(Exercise description):
Take every line in the entries that includes the word "selected" and copy it.

(Records shown):
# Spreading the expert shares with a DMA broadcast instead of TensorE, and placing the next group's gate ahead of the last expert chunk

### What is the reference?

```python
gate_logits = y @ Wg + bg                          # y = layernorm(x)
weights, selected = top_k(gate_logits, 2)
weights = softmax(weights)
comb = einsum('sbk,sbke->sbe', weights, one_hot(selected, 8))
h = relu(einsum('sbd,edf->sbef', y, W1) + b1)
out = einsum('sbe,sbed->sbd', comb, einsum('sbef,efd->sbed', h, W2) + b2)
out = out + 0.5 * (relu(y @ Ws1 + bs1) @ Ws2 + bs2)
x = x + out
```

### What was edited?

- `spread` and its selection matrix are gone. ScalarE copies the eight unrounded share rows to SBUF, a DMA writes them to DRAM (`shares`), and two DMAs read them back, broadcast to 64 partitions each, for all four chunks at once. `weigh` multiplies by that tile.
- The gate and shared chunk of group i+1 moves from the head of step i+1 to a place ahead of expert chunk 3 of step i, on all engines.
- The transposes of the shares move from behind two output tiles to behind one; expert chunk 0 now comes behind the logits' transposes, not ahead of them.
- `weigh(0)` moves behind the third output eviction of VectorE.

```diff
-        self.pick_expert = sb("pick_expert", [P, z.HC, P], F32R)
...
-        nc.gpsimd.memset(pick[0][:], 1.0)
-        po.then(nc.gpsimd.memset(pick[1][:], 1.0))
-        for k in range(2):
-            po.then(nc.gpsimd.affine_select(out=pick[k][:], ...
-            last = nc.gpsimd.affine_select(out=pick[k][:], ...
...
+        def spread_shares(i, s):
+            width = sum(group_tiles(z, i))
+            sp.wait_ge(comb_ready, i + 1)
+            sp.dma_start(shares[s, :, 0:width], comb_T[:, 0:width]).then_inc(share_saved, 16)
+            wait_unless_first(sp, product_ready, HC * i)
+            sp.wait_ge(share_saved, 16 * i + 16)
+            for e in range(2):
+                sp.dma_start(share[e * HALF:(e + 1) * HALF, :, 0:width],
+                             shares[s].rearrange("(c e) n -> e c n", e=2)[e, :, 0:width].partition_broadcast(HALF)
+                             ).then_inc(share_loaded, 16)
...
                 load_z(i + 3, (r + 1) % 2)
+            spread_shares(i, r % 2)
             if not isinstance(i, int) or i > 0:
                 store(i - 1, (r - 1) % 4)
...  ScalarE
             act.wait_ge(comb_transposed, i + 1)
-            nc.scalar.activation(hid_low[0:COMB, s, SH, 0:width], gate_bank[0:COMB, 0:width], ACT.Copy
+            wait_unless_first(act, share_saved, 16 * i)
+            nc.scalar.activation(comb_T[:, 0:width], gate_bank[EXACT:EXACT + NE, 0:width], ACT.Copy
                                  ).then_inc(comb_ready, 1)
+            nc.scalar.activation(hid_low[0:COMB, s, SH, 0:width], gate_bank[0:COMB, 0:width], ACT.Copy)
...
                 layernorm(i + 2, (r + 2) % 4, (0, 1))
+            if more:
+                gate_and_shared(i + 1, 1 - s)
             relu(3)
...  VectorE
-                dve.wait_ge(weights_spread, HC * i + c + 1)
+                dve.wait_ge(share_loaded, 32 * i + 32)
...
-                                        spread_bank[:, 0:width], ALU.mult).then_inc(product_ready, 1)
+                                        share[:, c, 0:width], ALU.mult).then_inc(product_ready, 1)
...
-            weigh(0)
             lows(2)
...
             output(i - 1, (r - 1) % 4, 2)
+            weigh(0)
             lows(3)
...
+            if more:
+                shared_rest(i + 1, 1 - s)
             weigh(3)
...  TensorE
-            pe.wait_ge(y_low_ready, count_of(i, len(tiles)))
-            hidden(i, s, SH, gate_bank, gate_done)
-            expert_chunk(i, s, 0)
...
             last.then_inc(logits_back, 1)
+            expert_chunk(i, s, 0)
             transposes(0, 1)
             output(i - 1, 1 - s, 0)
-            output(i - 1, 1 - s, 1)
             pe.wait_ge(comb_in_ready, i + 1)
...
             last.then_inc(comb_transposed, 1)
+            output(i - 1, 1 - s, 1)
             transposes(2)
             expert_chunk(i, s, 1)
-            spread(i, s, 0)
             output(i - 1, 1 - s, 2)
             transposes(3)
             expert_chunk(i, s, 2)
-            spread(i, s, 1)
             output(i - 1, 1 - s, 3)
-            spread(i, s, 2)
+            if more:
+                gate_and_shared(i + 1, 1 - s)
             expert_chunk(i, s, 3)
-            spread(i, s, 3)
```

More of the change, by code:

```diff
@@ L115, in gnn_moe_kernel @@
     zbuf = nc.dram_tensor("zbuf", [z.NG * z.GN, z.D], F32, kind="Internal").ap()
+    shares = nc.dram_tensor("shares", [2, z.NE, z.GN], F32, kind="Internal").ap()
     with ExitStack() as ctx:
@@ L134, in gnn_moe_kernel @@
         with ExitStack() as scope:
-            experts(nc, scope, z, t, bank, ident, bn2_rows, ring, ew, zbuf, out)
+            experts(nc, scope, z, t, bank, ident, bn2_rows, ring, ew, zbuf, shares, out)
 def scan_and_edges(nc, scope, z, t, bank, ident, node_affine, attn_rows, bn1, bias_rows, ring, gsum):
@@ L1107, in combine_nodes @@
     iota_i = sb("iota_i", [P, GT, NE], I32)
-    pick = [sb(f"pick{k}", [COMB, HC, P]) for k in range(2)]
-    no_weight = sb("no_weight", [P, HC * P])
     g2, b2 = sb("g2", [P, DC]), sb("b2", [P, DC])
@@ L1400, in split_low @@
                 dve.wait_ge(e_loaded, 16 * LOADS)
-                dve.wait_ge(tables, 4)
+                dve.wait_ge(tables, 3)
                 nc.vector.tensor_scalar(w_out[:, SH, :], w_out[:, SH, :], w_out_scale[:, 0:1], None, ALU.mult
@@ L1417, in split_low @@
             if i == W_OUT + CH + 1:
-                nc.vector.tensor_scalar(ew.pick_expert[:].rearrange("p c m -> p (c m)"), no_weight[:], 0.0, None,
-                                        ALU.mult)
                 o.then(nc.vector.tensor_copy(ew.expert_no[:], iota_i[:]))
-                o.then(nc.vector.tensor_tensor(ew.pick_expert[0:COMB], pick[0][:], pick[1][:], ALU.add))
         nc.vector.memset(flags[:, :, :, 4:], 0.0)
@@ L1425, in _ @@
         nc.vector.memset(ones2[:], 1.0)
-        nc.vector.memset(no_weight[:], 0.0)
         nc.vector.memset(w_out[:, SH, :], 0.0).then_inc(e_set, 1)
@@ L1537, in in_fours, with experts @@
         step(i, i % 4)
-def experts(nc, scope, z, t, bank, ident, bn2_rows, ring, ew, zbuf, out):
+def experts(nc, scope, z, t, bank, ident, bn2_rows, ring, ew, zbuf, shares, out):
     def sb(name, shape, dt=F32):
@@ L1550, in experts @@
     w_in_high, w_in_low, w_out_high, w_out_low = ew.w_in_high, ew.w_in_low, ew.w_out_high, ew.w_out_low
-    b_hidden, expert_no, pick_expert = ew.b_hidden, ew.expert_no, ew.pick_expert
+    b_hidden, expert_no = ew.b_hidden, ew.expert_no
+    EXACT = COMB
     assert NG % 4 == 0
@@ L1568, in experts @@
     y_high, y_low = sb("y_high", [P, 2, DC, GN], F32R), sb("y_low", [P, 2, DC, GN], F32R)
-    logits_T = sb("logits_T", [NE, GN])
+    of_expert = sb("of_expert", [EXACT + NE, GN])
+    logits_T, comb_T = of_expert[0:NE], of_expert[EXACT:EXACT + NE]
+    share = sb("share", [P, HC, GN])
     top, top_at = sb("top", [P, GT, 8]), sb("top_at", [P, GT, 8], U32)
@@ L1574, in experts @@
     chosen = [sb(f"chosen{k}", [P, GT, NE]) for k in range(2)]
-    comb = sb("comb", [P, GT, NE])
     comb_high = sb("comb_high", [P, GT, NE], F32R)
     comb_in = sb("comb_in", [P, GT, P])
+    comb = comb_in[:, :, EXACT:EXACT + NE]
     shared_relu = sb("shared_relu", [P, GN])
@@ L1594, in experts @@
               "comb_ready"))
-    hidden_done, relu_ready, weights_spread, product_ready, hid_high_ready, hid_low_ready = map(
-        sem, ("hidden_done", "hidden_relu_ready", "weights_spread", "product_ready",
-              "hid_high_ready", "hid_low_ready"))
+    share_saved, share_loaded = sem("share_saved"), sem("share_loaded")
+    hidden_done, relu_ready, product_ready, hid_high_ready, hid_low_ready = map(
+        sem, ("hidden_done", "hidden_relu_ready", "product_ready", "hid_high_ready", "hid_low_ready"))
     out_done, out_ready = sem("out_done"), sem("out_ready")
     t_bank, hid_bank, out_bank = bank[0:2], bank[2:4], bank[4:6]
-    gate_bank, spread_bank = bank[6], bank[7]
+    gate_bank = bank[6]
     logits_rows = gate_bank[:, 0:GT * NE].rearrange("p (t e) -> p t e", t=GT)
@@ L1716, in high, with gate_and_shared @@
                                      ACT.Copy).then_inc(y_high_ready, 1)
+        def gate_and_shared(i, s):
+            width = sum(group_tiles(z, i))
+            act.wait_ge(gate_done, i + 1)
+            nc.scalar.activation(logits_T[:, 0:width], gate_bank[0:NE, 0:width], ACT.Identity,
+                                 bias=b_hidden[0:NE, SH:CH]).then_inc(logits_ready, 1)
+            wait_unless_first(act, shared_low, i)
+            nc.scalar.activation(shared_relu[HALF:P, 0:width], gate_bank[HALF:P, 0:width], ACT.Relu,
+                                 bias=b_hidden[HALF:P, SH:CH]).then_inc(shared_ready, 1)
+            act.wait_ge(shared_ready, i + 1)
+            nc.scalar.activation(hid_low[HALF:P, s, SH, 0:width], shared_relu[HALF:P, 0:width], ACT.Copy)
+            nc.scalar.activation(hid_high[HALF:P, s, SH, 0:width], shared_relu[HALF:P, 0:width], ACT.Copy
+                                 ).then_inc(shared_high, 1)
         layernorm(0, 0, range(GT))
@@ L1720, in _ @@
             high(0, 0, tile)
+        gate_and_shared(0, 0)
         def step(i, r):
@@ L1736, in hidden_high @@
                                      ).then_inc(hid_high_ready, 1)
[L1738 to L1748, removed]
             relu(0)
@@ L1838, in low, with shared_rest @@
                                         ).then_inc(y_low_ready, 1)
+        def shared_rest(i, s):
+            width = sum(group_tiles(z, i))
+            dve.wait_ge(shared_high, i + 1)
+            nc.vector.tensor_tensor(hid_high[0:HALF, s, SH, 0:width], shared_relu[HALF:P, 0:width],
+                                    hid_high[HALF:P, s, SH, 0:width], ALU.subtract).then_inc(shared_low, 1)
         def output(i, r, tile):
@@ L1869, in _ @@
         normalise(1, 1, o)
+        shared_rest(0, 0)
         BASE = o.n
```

(Finished task):
weights, selected = top_k(gate_logits, 2)
comb = einsum('sbk,sbke->sbe', weights, one_hot(selected, 8))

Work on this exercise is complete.